Kick Ass 2 : Le pouvoir du masque

L’audace insensée de Kick-Ass a inspiré une pléthore de vengeurs masqués autodidactes, le Colonel Stars & Stripes en tête, auxquels notre héros va s’allier pour patrouiller les rues de la ville et assurer la sécurité générale. Mais quand Red Mist, réincarné en Mother Fucker, décide de s’attaquer à ces super-héros amateurs, seuls les sabres acérés de Hit Girl sauront les sauver de la destruction.

Réalisateur : Jeff Wadlow – Casting : Aaron Taylor Johnson, Chloë Grace Moretz, Jim Carrey, Christopher Mintz-Plasse, Morris Chestnut – Année : 2013 – Durée : 103 mn

Mon avis : Attention, Kick Ass, le super zéro qui se déguise en Kermit la grenouille est de retour ! Le premier volet avait marqué les esprits et fait de son réalisateur Matthew Vaughn (ici producteur) la nouvelle coqueluche des cinégeekophiles. Logique donc qu’une suite soit prévue, surtout qu’en fait, elle existe déjà chez nos libraires. Irrévérencieux, violent et décomplexé, Kick Ass premier du nom avait su séduire. Alors, retour gagnant ?
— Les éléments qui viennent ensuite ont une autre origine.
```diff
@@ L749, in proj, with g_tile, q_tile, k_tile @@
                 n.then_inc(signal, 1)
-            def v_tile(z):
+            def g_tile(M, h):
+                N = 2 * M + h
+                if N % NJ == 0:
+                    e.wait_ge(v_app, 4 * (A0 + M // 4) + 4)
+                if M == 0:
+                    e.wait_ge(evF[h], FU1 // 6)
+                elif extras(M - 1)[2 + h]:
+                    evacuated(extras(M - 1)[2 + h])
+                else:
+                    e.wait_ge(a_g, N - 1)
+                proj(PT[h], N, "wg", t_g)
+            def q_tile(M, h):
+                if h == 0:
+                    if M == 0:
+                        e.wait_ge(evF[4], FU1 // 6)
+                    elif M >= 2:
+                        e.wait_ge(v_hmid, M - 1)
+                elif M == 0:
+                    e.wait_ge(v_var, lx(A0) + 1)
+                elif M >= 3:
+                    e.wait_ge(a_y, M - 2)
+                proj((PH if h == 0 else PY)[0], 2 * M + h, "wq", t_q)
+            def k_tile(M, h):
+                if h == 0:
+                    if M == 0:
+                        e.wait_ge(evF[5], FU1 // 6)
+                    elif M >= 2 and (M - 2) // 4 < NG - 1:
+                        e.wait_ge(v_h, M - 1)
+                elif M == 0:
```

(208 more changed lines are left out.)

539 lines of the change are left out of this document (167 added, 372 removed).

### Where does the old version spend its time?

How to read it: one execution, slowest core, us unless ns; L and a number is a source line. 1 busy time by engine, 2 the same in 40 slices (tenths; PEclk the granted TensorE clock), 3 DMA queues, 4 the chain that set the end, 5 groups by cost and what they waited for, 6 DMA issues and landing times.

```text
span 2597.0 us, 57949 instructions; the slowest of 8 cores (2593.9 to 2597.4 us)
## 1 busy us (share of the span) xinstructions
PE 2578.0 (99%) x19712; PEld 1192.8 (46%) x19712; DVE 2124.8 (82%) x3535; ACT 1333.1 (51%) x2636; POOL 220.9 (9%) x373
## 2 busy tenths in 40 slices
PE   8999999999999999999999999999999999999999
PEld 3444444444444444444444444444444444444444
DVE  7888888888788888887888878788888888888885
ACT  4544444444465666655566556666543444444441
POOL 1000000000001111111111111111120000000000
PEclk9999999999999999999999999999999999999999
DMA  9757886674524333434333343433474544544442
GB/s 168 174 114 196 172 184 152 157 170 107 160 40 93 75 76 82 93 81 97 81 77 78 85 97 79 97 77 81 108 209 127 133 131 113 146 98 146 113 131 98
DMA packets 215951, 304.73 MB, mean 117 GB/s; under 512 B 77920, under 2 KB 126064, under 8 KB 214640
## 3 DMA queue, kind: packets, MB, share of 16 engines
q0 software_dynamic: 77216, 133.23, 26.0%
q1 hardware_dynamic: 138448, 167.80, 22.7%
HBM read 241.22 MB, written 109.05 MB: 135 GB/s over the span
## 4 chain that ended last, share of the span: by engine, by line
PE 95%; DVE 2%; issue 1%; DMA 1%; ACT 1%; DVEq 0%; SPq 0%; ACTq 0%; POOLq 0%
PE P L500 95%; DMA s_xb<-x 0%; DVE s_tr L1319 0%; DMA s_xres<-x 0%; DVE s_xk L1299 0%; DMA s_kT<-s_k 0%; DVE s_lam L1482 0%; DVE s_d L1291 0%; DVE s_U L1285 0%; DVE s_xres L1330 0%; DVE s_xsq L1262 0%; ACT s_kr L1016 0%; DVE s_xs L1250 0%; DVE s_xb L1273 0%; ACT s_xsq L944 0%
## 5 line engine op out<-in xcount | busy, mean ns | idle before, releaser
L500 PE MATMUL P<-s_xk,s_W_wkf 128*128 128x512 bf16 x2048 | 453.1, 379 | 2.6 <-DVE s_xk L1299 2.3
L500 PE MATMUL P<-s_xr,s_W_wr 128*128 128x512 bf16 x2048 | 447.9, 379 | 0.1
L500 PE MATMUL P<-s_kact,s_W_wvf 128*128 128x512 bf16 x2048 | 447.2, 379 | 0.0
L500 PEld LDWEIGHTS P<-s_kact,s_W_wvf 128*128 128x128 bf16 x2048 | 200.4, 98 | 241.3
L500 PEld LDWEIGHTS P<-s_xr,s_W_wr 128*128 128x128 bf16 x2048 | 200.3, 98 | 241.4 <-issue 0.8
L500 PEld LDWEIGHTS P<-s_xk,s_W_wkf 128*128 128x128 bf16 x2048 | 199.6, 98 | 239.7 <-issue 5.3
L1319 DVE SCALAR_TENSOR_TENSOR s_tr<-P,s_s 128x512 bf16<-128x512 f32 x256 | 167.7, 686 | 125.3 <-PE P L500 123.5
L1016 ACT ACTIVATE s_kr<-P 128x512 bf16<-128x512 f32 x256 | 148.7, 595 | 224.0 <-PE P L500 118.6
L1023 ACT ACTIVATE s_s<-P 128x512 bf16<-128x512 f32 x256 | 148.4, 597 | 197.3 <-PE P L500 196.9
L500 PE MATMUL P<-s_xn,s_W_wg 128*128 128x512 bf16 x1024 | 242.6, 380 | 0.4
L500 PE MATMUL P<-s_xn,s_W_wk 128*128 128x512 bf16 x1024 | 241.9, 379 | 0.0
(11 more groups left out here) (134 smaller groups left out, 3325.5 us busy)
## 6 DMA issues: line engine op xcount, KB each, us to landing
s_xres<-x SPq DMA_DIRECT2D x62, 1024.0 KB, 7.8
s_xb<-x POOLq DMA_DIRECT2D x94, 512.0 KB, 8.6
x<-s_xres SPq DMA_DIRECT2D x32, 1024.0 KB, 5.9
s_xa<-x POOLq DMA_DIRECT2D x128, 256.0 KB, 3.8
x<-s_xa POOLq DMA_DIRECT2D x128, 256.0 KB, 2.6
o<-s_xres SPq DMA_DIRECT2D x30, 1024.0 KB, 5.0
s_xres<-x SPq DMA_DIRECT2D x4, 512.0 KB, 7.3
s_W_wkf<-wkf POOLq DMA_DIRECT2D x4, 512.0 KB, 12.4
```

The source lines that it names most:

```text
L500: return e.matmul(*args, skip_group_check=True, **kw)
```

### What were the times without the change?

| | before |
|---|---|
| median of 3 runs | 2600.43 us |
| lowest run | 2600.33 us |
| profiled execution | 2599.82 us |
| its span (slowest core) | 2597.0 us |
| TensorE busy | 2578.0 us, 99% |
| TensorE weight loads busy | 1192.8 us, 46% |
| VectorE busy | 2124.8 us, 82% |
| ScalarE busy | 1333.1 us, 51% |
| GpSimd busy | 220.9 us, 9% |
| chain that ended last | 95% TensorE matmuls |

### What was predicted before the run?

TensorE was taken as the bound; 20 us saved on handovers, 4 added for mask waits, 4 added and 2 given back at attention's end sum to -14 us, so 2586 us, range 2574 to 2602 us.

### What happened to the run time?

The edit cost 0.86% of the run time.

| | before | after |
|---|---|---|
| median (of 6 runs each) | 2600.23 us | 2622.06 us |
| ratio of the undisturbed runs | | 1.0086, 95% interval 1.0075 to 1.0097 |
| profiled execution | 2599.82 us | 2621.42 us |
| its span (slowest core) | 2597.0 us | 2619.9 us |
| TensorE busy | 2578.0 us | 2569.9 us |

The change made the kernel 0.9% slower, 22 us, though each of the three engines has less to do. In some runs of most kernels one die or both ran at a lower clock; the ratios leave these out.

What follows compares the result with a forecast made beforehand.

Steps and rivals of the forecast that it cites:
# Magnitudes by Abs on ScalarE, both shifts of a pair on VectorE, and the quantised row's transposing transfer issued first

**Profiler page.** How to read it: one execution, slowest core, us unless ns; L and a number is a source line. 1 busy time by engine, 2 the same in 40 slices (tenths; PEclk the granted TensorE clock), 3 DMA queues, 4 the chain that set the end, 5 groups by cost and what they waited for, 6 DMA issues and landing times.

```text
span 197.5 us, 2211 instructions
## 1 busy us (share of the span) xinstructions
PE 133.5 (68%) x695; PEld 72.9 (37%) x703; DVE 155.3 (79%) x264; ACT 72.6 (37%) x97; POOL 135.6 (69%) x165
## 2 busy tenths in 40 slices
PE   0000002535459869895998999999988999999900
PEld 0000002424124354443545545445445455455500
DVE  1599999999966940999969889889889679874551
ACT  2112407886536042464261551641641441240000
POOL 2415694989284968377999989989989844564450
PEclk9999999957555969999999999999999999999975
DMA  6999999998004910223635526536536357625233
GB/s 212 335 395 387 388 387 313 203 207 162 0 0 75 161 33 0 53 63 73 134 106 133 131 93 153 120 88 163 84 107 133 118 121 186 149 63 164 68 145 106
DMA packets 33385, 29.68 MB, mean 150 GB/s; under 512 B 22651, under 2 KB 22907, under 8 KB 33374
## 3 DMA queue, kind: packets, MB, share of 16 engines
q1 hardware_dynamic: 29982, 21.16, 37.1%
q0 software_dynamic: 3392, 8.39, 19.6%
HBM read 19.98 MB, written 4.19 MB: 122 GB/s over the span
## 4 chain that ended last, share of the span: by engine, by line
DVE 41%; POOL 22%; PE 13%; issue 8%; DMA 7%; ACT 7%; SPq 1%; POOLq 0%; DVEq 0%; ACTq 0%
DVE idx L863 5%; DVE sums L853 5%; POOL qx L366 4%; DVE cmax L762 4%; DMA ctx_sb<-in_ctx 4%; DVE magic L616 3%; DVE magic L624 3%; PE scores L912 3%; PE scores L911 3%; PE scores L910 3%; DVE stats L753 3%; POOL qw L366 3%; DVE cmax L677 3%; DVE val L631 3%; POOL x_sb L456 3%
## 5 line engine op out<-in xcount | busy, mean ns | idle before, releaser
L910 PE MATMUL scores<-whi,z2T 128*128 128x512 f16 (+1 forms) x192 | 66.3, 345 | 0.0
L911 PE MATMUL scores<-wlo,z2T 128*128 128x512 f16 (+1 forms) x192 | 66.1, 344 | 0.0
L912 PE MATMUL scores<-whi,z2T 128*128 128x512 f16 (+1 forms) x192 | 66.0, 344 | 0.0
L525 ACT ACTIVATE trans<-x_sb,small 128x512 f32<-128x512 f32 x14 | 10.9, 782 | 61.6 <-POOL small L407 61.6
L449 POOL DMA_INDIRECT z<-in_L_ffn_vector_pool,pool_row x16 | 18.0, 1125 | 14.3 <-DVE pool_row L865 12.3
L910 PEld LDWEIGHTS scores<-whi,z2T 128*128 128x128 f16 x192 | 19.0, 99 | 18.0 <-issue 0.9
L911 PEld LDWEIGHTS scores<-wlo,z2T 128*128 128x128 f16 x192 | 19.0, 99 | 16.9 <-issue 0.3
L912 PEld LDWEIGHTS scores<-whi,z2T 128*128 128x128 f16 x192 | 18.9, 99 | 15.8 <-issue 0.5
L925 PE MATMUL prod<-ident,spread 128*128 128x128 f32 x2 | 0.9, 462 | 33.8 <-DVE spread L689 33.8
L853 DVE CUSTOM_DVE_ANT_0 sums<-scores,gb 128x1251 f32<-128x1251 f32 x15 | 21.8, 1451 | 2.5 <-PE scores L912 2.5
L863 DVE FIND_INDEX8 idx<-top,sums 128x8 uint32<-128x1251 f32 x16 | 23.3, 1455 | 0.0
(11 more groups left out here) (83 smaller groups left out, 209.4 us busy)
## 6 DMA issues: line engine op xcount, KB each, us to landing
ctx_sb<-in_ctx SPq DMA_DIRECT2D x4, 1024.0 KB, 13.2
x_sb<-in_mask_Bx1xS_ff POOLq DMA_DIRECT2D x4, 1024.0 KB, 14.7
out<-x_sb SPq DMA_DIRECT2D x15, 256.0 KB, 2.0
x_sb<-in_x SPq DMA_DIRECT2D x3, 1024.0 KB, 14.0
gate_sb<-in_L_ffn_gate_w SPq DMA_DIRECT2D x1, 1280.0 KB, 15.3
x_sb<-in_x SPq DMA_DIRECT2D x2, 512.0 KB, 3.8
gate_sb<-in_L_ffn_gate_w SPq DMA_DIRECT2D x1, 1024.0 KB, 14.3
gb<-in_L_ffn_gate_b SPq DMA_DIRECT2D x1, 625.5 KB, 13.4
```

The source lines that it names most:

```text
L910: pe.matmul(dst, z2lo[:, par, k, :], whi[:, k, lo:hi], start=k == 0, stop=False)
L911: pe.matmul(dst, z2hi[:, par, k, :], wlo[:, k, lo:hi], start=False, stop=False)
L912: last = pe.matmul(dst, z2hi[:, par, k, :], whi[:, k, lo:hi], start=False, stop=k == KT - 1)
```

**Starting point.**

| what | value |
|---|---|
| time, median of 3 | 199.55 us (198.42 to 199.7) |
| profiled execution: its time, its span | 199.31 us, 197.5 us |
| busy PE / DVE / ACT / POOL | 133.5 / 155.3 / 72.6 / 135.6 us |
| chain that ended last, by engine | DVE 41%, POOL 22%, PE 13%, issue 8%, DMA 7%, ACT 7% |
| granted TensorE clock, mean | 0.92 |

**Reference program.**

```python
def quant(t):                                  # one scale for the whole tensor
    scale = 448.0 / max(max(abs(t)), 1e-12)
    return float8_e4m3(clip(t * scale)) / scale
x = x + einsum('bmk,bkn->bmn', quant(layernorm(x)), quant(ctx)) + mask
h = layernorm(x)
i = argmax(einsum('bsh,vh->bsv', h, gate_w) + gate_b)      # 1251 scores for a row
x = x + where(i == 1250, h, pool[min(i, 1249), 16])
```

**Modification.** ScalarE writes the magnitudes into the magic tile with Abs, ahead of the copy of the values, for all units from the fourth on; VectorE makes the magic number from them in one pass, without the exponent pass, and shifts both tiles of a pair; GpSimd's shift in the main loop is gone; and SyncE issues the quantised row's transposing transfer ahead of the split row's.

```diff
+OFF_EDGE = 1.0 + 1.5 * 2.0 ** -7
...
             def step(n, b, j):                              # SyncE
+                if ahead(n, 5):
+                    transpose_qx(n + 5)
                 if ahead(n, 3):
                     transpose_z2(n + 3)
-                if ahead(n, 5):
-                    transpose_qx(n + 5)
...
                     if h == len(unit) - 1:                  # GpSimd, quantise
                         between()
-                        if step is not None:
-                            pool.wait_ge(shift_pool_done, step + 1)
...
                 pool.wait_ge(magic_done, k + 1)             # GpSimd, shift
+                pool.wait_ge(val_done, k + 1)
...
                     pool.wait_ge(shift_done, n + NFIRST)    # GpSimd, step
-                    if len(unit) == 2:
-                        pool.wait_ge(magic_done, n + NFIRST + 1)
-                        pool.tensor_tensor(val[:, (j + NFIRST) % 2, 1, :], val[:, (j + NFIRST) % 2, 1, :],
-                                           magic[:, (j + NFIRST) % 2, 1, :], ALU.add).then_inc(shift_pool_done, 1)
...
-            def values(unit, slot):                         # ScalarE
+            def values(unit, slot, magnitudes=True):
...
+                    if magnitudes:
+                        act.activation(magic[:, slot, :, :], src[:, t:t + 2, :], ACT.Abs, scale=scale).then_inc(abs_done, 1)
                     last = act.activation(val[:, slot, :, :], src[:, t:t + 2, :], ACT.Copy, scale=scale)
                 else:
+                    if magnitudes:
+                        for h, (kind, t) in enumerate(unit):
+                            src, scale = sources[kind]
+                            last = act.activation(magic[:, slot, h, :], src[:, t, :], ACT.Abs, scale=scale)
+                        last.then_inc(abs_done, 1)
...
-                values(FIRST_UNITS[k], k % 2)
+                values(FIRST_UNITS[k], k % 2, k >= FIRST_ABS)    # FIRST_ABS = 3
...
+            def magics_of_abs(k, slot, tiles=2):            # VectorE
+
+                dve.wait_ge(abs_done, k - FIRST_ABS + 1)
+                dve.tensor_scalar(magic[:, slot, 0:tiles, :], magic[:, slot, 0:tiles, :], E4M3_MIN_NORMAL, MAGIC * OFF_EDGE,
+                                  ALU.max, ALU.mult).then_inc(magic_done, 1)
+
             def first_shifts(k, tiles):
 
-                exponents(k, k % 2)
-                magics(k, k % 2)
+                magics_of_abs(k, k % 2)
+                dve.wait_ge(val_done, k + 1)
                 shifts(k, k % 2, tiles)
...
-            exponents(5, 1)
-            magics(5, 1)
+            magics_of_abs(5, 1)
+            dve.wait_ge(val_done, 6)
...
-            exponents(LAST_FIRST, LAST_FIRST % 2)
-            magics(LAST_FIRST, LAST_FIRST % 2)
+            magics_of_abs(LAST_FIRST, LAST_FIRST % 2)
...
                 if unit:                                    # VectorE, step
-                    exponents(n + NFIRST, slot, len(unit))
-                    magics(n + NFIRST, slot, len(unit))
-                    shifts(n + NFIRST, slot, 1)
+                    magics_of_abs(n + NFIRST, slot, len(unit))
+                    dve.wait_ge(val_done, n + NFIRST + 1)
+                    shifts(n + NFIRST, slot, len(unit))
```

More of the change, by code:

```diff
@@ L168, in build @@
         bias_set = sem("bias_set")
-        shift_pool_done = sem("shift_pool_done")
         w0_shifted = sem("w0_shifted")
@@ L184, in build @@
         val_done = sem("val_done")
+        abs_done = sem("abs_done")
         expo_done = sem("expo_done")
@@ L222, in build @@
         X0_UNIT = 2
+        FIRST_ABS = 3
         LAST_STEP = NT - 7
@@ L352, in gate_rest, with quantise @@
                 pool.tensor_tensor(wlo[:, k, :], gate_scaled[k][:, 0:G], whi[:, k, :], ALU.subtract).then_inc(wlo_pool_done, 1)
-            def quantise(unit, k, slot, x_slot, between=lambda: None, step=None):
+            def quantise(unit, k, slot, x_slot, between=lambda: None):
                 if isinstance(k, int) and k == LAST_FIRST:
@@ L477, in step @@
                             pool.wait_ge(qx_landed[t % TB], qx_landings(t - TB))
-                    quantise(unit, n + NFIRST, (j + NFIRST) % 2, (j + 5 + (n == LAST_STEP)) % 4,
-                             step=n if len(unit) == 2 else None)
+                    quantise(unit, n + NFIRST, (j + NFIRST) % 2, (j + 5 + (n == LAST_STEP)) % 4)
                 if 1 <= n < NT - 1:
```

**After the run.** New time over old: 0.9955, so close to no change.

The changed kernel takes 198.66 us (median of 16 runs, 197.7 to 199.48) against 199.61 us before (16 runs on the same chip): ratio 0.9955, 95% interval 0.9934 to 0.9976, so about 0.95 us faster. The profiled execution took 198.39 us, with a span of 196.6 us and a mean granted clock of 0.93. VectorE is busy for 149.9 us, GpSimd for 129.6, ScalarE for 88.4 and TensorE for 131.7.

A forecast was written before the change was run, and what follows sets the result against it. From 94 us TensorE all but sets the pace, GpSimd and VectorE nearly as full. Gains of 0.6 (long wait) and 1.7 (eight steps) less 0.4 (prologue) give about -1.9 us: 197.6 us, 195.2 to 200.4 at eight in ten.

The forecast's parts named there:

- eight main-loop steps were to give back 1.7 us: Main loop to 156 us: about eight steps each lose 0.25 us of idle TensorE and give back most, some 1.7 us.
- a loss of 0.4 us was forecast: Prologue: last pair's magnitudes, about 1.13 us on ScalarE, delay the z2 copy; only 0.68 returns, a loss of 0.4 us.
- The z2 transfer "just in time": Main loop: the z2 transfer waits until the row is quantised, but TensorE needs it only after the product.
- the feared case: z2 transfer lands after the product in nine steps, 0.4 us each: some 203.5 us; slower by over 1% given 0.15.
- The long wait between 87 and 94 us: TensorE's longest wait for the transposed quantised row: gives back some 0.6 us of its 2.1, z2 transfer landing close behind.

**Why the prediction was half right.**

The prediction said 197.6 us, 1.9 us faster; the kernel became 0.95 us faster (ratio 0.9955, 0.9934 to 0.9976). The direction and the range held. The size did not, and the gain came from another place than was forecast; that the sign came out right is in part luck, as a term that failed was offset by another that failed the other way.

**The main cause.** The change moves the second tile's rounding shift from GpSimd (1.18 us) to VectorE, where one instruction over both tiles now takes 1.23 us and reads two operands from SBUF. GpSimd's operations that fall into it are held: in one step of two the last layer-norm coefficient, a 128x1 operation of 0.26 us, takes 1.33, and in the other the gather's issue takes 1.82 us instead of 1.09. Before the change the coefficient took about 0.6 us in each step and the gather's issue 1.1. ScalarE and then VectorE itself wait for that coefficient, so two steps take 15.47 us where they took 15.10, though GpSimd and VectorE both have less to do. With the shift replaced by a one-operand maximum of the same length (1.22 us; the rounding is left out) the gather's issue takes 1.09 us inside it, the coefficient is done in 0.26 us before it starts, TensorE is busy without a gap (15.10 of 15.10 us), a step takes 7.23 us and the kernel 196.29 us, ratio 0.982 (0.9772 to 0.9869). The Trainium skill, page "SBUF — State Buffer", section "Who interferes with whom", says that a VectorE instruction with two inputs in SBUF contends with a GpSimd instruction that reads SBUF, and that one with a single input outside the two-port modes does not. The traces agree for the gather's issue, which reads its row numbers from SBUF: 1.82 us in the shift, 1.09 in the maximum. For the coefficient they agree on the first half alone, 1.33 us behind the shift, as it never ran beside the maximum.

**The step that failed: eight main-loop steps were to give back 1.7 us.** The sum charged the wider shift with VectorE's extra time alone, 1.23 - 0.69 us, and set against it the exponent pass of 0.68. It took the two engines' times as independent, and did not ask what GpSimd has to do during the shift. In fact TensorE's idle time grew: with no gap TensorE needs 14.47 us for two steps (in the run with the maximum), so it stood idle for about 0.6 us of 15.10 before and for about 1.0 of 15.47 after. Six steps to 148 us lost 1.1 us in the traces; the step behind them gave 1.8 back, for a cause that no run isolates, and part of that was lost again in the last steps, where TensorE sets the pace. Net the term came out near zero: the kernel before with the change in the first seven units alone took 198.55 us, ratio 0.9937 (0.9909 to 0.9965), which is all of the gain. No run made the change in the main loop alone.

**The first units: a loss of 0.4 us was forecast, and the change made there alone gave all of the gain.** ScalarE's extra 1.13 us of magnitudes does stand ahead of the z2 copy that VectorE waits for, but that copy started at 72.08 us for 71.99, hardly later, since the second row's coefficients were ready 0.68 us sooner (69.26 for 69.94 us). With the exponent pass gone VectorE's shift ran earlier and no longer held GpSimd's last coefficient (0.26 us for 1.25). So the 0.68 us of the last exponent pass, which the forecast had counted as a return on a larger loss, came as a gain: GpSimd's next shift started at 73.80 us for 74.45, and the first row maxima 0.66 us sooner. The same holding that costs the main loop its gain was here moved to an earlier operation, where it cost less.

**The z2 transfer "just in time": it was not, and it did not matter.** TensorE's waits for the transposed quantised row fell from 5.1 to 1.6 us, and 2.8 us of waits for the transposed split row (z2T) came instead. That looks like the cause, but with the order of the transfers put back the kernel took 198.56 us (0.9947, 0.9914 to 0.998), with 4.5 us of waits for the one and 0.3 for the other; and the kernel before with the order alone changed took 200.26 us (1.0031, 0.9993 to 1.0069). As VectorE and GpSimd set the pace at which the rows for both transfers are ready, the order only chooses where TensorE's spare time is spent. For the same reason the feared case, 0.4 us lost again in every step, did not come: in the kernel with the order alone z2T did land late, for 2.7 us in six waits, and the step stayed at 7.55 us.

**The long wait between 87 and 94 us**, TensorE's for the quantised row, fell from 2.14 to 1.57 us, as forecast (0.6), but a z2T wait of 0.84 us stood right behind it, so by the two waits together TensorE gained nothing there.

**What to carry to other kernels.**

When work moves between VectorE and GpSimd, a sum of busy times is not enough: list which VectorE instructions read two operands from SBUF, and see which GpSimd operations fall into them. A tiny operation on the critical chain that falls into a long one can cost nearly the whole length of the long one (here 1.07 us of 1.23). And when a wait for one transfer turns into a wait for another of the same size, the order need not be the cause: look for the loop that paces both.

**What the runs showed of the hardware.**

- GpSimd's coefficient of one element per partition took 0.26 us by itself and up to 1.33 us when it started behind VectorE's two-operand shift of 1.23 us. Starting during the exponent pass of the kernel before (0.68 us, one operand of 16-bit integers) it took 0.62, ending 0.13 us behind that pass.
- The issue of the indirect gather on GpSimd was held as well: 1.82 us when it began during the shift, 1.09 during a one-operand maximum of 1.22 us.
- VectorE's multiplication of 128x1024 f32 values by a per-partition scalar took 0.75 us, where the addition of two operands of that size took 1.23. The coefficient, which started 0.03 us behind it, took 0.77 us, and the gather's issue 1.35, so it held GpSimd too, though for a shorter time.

Au vu des résultats du film au box office de l’été, non. Le pauvre Dave Lizewski affrontait tour à tour Superman et Wolverine … Déjà que deux racailles forçant la serrure d’une voiture le débordent, imaginez donc … Et quand en plus, les critiques bien pensants portent le coup final à coup de réprimandes moralisatrices et campagnes anti-violence infondées … Infondées ? Oui, infondées. Mais commençons par le début. Dave Lizewski, Kick Ass donc, choisit de revêtir son costume pour honorer la mode des super héros de quartiers qu’il avait lancée dans le premier opus (et qui d’ailleurs se propage in real life, mais j’y reviendrai). Mais l’icône est un brin pétochard et insiste pour agir avec un sidekick (un partenaire quoi !) qui ne serait autre que Hit Girl, adolescente orpheline de son big daddy de père et qui vit chez son tuteur aimant, un bon policier des familles. J’oubliais : accessoirement, elle est experte dans le maniement des armes, fleurit sa bouche d’expressions eastwoodiennes et adore jouer du sabre. Quand en plus, un certain Colonel Stars & Stripes (Jim Carrey toujours aussi … Carrey) se met à recruter des apprentis héros pour patrouiller dans les rues de la ville, au moment même où une armée d’apprentis vilains se monte, l’occasion est trop belle.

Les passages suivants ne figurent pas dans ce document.